Makorin 1 controls embryonic patterning by alleviating Bruno1-mediated repression of oskar translation.

Makorins are evolutionary conserved proteins that contain C3H-type zinc finger modules and a RING E3 ubiquitin ligase domain. In Drosophila, maternal Makorin 1 (Mkrn1) has been linked to embryonic patterning but the mechanism remained unsolved. Here, we show that Mkrn1 is essential for axis specification and pole plasm assembly by translational activation of oskar (osk). We demonstrate that Mkrn1 interacts with poly(A) binding protein (pAbp) and binds specifically to osk 3' UTR in a region adjacent to A-rich sequences. Using Drosophila S2R+ cultured cells we show that this binding site overlaps with a Bruno1 (Bru1) responsive element (BREs) that regulates osk translation. We observe increased association of the translational repressor Bru1 with osk mRNA upon depletion of Mkrn1, indicating that both proteins compete for osk binding. Consistently, reducing Bru1 dosage partially rescues viability and Osk protein level in ovaries from Mkrn1 females. We conclude that Mkrn1 controls embryonic patterning and germ cell formation by specifically activating osk translation, most likely by competing with Bru1 to bind to osk 3' UTR. Author summary To ensure accurate development of the Drosophila embryo, proteins and mRNAs are positioned at specific sites within the embryo.

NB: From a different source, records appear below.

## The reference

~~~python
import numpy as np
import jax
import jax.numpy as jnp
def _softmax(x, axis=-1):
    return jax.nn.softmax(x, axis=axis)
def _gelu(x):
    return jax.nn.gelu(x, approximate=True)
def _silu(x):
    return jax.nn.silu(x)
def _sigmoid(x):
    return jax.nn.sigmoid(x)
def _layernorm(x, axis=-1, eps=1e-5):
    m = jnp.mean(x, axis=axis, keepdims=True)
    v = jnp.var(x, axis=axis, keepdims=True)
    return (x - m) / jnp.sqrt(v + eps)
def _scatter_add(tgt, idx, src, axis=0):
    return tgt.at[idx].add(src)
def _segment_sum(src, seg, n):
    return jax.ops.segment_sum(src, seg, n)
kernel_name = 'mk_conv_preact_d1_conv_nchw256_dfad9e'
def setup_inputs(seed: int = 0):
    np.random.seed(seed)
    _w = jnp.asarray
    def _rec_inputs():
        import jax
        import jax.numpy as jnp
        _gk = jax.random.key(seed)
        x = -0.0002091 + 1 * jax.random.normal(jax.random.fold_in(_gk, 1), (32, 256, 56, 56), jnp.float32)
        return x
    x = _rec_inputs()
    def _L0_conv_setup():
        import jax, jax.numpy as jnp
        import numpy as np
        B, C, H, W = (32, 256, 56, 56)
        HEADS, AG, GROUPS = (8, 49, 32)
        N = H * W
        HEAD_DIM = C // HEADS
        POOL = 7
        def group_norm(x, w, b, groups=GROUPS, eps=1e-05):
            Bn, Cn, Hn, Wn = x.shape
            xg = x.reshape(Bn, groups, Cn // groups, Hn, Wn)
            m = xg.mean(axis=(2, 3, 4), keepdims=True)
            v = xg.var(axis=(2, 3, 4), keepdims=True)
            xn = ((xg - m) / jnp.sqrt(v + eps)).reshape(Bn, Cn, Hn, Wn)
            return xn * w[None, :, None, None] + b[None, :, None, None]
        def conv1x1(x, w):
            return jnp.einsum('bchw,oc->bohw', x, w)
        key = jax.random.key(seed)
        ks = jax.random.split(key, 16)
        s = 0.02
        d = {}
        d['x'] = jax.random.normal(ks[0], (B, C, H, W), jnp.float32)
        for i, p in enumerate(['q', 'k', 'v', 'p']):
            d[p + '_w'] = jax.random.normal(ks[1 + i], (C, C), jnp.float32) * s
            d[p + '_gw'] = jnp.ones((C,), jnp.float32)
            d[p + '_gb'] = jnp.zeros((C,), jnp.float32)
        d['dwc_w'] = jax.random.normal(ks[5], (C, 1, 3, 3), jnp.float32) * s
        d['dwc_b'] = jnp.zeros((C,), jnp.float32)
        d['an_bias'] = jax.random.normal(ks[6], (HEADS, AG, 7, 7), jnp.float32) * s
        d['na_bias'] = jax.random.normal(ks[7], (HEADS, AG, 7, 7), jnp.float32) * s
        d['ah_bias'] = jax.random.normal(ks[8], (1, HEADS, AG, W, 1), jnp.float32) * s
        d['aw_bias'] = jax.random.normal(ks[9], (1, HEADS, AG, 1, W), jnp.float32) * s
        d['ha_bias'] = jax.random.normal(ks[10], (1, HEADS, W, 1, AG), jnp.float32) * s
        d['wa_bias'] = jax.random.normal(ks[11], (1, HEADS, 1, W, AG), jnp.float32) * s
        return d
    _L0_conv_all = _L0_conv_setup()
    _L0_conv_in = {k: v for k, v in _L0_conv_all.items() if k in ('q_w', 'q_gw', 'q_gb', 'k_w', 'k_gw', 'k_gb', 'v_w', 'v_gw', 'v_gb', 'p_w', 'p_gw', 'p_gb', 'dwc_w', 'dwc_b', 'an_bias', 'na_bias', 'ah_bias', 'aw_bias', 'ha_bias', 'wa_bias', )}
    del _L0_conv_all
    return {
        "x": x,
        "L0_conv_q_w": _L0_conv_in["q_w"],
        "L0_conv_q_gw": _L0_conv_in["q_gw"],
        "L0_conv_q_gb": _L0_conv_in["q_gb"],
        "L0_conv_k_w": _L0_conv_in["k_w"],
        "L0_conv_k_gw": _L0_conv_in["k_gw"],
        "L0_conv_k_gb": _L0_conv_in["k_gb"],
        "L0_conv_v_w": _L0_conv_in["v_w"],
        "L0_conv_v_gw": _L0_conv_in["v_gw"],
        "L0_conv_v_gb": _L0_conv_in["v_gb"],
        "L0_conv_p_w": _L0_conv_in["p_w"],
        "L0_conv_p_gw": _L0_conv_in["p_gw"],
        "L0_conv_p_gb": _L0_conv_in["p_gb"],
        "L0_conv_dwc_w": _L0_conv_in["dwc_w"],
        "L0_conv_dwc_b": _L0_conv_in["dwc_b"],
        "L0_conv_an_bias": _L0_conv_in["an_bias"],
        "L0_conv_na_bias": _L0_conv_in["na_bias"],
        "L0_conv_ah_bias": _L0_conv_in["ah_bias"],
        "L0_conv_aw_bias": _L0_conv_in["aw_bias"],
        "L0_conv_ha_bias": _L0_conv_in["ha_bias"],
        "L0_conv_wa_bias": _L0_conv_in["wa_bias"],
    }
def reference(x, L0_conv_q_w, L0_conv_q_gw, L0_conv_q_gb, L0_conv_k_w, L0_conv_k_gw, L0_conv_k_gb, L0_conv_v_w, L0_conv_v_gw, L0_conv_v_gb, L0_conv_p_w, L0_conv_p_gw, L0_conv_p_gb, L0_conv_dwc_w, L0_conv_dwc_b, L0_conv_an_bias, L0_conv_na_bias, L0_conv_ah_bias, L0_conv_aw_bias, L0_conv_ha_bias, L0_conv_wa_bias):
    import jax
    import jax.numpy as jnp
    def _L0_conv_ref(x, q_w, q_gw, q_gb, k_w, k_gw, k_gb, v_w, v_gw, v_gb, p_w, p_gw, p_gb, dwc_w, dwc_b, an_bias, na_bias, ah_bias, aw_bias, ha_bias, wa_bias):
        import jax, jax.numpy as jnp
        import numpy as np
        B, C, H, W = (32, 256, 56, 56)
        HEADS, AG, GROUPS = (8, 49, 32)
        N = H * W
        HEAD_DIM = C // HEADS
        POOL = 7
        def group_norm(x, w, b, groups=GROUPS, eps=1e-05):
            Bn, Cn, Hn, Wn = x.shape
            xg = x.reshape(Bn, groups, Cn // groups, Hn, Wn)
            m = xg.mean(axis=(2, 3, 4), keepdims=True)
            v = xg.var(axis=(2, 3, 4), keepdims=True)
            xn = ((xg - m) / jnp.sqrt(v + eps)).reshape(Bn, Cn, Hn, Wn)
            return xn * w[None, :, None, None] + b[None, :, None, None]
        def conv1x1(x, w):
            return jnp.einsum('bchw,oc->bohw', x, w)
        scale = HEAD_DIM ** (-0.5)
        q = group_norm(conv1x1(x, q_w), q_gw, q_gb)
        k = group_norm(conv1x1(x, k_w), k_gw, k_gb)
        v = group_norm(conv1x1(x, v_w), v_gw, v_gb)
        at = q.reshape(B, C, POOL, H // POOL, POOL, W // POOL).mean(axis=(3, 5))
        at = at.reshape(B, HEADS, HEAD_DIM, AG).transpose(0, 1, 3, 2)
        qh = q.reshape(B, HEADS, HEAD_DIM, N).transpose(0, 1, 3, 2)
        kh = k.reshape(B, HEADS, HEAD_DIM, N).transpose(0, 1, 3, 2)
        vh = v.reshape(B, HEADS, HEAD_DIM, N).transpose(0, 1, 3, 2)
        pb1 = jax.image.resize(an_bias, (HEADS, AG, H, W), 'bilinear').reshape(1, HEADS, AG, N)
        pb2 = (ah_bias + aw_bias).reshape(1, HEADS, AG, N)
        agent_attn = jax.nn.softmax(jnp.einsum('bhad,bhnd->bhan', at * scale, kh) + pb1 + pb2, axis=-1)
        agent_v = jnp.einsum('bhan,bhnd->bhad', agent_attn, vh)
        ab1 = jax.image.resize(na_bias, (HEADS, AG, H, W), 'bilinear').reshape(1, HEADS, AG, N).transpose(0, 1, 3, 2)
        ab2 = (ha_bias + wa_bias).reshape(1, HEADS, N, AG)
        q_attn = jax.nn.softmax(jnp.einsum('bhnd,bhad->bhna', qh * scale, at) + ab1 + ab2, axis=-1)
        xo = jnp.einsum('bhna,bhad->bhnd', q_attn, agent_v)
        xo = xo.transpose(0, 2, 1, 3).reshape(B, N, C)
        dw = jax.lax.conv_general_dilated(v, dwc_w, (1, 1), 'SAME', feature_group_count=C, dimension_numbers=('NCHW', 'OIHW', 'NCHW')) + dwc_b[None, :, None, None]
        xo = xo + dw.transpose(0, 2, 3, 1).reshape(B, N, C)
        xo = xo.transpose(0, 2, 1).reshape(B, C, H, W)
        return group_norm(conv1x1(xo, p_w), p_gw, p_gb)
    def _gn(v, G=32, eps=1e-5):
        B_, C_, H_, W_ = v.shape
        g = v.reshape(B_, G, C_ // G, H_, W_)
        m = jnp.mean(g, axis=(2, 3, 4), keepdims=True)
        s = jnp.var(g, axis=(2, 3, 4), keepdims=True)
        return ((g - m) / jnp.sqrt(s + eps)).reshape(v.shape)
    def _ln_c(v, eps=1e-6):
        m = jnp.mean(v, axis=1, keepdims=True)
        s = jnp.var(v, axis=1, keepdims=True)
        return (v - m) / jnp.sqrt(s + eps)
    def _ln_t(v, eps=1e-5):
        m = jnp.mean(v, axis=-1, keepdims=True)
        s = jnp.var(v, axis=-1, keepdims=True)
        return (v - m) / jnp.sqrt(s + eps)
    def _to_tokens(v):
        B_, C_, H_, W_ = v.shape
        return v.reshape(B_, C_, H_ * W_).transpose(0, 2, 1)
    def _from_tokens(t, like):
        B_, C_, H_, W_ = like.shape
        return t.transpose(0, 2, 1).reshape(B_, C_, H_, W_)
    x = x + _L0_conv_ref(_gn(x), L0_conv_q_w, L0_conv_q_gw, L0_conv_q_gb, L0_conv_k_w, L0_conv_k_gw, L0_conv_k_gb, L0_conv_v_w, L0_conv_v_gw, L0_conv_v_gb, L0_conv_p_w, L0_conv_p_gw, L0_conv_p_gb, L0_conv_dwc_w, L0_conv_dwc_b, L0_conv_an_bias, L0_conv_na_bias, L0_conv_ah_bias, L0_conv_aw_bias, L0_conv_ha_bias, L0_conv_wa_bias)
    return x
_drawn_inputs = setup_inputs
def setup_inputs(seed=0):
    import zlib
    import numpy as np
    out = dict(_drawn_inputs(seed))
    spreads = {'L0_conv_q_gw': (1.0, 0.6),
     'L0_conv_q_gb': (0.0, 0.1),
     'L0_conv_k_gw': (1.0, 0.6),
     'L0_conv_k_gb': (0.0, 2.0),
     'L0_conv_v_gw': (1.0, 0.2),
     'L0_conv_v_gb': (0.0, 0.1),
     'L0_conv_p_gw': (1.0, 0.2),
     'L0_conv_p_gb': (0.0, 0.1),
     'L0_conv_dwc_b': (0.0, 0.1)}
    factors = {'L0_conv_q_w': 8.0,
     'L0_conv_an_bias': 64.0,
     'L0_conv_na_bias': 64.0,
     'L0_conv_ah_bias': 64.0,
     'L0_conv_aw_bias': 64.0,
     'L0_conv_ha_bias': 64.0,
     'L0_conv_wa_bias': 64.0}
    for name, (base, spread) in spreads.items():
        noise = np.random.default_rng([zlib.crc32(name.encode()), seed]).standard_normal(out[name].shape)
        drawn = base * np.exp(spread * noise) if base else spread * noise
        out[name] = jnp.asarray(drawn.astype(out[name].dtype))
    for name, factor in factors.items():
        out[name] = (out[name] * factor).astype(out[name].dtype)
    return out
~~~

Many of these factors are produced and localized during the development of the egg in the mother. One protein essential for this process that has been heavily studied is Oskar (Osk), which is positioned at the posterior pole. During the localization of osk mRNA, its translation is repressed by the RNA-binding protein Bruno1 (Bru1), ensuring that Osk protein is not present outside of the posterior where it is harmful. At the posterior pole, osk mRNA is activated through mechanisms that are not yet understood. In this work, we show that the conserved protein Makorin 1 (Mkrn1) is a novel factor involved in the translational activation of osk. Mkrn1 binds specifically to osk mRNA, overlapping with a binding site of Bru1, thus alleviating the association of Bru1 with osk. Moreover, Mkrn1 is stabilized by poly(A) binding protein (pAbp), a translational activator that binds osk mRNA in close proximity to one Mkrn1 binding site. Our work thus helps to answer a long-standing question in the field, providing insight about the function of Mkrn1 and more generally into embryonic patterning in animals.